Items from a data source
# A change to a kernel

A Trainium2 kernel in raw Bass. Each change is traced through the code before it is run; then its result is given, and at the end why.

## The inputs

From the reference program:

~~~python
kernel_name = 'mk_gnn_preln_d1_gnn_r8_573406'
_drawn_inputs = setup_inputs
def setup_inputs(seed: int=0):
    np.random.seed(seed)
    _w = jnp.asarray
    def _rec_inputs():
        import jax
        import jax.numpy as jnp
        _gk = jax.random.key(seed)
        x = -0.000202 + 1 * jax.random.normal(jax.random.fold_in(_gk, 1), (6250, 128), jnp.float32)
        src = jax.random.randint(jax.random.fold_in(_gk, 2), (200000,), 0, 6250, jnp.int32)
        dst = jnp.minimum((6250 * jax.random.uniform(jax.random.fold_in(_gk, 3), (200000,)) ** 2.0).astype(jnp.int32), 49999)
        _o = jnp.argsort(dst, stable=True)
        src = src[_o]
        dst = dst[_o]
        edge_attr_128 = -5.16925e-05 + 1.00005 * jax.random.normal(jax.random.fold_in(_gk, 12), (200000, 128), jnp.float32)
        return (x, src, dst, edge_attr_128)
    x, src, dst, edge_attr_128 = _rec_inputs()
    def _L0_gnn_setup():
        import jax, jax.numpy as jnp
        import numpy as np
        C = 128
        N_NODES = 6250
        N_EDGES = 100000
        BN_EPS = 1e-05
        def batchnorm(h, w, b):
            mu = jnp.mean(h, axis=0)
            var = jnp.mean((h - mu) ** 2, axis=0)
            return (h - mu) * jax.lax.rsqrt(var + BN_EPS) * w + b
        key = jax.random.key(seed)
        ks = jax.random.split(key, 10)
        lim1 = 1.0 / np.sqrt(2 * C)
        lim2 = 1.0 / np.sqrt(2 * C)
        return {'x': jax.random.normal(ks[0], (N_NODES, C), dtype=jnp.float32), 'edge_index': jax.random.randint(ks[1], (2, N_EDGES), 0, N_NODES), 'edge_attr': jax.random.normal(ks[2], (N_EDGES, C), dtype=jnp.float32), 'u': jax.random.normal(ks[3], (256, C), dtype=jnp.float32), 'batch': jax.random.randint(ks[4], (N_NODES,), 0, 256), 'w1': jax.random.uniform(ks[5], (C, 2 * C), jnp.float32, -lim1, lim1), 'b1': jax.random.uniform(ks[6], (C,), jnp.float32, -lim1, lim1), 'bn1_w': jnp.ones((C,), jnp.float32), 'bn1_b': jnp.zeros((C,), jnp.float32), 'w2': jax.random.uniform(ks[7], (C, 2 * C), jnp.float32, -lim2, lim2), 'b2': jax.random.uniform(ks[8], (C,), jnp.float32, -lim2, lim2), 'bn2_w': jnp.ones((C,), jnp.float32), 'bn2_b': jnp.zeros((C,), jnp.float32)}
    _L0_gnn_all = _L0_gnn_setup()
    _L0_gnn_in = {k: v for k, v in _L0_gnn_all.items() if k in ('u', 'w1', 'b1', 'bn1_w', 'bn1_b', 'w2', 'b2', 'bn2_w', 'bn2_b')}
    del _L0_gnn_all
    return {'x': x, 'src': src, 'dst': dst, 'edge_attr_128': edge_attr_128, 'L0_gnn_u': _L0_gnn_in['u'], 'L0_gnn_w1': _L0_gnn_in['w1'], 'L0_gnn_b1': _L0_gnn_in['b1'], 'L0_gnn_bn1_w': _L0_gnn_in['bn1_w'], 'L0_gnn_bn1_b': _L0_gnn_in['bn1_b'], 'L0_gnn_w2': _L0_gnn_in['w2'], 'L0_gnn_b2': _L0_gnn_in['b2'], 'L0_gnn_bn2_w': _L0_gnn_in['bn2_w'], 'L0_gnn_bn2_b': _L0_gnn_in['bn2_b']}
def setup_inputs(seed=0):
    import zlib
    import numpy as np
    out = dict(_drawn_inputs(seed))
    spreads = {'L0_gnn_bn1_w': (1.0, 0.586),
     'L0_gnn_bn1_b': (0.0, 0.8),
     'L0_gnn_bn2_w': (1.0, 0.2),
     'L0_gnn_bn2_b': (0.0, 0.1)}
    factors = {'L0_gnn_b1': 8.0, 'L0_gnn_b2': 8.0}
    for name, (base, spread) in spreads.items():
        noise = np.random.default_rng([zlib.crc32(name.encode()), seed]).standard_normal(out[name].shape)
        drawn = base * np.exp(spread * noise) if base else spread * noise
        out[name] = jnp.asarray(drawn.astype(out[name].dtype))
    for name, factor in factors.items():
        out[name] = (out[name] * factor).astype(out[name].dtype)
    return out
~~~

--

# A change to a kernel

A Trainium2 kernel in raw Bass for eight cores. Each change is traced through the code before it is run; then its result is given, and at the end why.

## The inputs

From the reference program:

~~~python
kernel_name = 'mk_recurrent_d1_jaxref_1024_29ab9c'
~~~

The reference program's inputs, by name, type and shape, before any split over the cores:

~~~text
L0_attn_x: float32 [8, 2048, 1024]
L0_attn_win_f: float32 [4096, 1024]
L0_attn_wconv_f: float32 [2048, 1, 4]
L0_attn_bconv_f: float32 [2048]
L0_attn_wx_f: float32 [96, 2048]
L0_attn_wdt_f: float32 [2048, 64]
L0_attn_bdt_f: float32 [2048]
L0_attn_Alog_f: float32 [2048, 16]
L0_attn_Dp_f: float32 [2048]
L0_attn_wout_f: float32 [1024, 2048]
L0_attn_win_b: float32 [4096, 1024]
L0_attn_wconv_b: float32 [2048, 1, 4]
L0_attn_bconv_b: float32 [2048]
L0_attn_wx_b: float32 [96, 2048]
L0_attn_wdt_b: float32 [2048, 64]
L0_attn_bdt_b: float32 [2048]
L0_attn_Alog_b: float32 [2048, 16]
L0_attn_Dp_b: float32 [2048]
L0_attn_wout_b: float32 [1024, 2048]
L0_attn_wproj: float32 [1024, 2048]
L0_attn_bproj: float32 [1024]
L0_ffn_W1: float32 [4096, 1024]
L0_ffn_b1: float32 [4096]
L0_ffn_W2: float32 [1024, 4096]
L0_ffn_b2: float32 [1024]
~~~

**WORK TO BE COMPLETED:**
Each line above that contains the word "then" should be returned.

**SOLVED EXERCISE:**
A Trainium2 kernel in raw Bass. Each change is traced through the code before it is run; then its result is given, and at the end why.
A Trainium2 kernel in raw Bass for eight cores. Each change is traced through the code before it is run; then its result is given, and at the end why.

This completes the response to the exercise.